O coordenador-geral do Vestibular da UFF, Neliton Ventura, explica que esse movimento de alunos já era esperado. "Neste ano o transtorno foi maior porque aconteceu com as aulas já iniciadas. Isso ocorreu por um fato alheio à vontade de todos, inclusive da UFRJ. Todos os coordenadores de curso foram avisados de que receberiam novos alunos e cada coordenação vai adotar procedimentos para minimizar os problemas para os estudantes. Mas seria um crime ficarmos com vagas ociosas", afirmou.

Troca-troca. Na Uerj, a evasão atingiu com mais força os cursos de Medicina e História - foram chamados 18 e 25 candidatos, respectivamente em uma "reclassificação especial". Os alunos haviam perdido 29 dias de aulas. Já a UniRio, prevendo o troca-troca, marcou o início do ano letivo para 29 de março. Os últimos alunos ingressaram no dia 16, mas perderam apenas uma semana de aula - a primeira foi dedicada ao "acolhimento".

Em alguns casos, o prejuízo foi financeiro. A família de Ana Carolina Maio Veiga, de 20 anos, pagou cerca de R$ 3,6 mil entre pré-matrícula e mensalidades da Pontifícia Universidade Católica, para que a jovem estudasse Direito. No início do mês, ela foi chamada pela UFRJ. "A PUC não estava nos meus planos. Mas foi uma carta na manga, caso eu não entrasse em nenhuma outra faculdade", conta Ana Carolina.

Na UFRJ, ela não teve a primeira semana de aula. "Simplesmente porque só havia dez alunos na sala. Toda a turma estava estudando em outras universidades e as pessoas foram chegando aos poucos. Depois, com as reclassificações, ainda fui chamada pela UFF e UniRio (Universidade Federal do Estado do Rio de Janeiro)."

PARA LEMBRAR

Vazamento atrapalhou calendários

O vazamento da prova do Enem, revelado pelo Estado em 1.º de outubro, provocou o adiamento do exame para dezembro, o que levou à alteração do calendário do processo seletivo das universidades federais e fez com que algumas das mais prestigiadas instituições de ensino superior do País - como USP, Unicamp e PUC-SP - desistissem de utilizar o resultado da prova como parte de seu vestibular.

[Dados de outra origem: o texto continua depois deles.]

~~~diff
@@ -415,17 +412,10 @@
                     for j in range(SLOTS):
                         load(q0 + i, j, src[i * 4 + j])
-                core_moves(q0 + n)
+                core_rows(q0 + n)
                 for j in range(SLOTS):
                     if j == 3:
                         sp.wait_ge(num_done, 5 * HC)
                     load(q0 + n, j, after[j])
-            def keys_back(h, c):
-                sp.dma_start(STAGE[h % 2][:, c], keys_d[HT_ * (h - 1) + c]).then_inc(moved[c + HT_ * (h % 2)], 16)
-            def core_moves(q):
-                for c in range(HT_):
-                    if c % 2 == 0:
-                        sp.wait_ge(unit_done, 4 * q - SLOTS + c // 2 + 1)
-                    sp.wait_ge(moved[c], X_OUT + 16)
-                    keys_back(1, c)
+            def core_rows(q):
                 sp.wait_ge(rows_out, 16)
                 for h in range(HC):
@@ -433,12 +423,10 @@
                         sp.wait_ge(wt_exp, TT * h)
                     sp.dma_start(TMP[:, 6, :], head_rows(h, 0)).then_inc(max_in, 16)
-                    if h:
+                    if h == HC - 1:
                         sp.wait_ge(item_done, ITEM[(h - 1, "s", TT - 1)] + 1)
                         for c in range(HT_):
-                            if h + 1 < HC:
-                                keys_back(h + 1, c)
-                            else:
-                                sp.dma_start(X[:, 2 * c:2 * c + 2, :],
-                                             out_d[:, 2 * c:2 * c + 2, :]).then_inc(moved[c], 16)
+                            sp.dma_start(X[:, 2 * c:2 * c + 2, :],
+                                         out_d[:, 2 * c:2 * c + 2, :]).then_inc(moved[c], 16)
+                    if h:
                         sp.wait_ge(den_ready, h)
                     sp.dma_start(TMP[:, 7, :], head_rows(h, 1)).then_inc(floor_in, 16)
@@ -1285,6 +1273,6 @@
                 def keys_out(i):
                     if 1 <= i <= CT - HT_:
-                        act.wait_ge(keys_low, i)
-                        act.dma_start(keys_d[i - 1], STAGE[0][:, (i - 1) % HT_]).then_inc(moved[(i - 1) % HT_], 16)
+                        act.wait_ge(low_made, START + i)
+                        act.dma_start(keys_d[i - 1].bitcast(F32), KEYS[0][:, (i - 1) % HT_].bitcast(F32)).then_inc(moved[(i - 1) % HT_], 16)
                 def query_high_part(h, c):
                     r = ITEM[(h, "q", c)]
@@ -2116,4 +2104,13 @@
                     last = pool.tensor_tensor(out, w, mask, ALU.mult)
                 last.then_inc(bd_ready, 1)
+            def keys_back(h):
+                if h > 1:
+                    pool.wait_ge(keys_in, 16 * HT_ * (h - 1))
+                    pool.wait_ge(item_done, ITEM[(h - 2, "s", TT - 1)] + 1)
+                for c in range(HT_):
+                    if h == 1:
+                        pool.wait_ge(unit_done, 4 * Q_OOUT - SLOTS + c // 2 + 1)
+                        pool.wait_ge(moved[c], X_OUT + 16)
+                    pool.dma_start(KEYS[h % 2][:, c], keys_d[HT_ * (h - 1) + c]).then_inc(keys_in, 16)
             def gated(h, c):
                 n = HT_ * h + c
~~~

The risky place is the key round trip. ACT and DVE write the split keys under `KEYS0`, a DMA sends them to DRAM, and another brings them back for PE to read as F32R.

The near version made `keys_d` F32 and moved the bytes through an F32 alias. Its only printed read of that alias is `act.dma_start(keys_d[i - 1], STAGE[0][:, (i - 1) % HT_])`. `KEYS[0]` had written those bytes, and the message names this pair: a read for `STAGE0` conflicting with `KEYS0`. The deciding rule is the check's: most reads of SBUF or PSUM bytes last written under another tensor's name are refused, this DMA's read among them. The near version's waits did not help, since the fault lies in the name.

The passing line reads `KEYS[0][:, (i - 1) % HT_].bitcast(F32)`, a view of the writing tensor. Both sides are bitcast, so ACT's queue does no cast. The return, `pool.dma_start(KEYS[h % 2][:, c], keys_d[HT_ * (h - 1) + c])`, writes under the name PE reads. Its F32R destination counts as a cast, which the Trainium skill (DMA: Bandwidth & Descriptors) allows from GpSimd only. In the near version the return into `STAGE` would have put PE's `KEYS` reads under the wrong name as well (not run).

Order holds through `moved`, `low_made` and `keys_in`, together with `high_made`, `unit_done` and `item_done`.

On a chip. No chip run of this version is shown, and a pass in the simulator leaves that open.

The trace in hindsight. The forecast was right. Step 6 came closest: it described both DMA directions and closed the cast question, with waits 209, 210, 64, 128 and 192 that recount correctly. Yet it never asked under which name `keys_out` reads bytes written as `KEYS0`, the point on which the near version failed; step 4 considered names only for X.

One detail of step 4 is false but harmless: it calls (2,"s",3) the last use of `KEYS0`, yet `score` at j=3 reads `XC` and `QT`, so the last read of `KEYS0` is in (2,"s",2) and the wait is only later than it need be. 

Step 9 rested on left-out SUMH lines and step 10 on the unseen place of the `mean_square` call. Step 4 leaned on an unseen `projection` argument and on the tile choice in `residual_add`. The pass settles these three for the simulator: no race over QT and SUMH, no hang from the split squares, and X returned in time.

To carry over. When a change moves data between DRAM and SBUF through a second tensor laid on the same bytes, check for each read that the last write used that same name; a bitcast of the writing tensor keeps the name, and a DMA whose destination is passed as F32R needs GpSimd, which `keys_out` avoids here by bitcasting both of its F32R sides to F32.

Com as mudanças, mais de 1,5 milhão de alunos deixaram de fazer o Enem. A abstenção, de 37,7%, foi a maior da história da prova, que existe desde 1998.

Com o início das matrículas pelo Sistema de Seleção Unificado (Sisu) apenas no dia 5 de fevereiro e 45% das vagas não preenchidas até 5 de março, muitas universidades acabaram atrasando o início das aulas em uma ou duas semanas.

Mas na UFRJ, que usou o Enem como sua primeira fase, o processo se complicou. Sem o resultado a tempo, a universidade teve de convocar todos os estudantes que fizeram o Enem para a prestar a segunda fase, nos dias 9 e 10 de janeiro. Mas a instituição esperou receber as notas do Enem para só então corrigir as provas dos melhores colocados.